Słuchałem tych kolumn chwilę na AS i nie było tragedii. Zestaw grał dość poprawnie. Miałem wrażenie, że na wysokie dali jakiegoś morela, przynajmniej w tych kolumnach co tam stały bo kopułka była bardzo podobna do charakterystycznych morelowych konstrukcji. Nie mniej 14 tys to wygórowana cena nie tyle za konstrukcję czy wykonanie co za brzmienie. Za taką kwotę można oczekiwać więcej.

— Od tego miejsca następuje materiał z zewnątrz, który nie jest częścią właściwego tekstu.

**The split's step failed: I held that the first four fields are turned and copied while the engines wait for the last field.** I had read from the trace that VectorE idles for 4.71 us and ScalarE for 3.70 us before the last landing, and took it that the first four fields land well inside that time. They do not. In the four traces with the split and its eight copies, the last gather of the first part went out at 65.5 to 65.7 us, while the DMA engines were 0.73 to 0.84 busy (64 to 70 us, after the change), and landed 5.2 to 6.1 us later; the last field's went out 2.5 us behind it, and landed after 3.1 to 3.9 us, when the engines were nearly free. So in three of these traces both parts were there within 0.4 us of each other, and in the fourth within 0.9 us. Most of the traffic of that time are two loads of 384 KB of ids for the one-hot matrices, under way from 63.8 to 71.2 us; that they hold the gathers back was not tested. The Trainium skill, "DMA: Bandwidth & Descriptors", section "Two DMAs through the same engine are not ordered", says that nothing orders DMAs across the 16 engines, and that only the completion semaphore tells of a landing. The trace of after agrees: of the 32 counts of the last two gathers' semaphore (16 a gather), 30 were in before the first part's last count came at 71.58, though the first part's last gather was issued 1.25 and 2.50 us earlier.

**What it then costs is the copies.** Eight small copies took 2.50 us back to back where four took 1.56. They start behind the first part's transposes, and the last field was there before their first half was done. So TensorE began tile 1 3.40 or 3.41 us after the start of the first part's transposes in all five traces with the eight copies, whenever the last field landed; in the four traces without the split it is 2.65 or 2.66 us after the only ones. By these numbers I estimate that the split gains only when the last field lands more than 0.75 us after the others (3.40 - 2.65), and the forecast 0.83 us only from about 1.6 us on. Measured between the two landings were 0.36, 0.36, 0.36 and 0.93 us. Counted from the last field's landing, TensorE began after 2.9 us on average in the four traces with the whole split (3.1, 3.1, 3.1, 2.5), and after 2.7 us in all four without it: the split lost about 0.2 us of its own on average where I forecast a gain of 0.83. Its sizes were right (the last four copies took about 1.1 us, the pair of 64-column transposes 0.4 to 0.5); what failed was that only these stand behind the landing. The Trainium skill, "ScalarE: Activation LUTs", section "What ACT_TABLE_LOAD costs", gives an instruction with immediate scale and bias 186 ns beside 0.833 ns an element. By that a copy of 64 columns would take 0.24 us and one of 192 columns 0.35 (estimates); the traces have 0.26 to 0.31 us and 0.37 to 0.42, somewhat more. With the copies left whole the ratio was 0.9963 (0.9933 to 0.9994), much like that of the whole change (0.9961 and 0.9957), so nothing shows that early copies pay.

Koncepcyjnie konstrukcja jest idiotyczna bo zbudowali pękatą kolumnę na małych głośnikach. W tą obudowę weszły by spokojnie 2-3 20cm woofery, taka jest szeroka i pojemna. Stosowanie wielu małych głośników ma uzasadnienie gdy chcemy smukłej kolumny a tu tego nie ma. Druga sprawa, że nie da się uzyskać lepszego niskiego basu z mniejszych wooferków niż z większego. Nic temu nie zaradzi, nawet jeżeli jest ich dużo i są sprytnie odfiltrowane to prawa fizyki są nieugięte i nadal będzie problem np poziomu zniekształceń który na małych głośnikach w zakresie najniższych częstotliwości jest wyraźnie większy. Oczywiście dalsze ulepszanie konstrukcji głośnika , wyspecjalizowanie go do tego celu, polepszy sprawę ale to jest nadal brnięcie w błędną koncepcje. Ona by była prawidłowa gdyby wrócić do punktu pierwszego, robimy smukła kolumnę ale nie, jest coś przeciwnego.
Dlaczego więc powstało coś takiego? Podejrzewam, ze konstruktor zastał to co zastał, czyli masę badziewnych głośników tonsila z których starał sie coś ulepić co ma ręce i nogi. Większe głośniki tonsila to zupełny archaizm. 15tki były niezłe więc zrobił z nich to co widzimy. Można powiedzieć, ze jak na warunki tonsila wyszło mu to całkiem nieźle.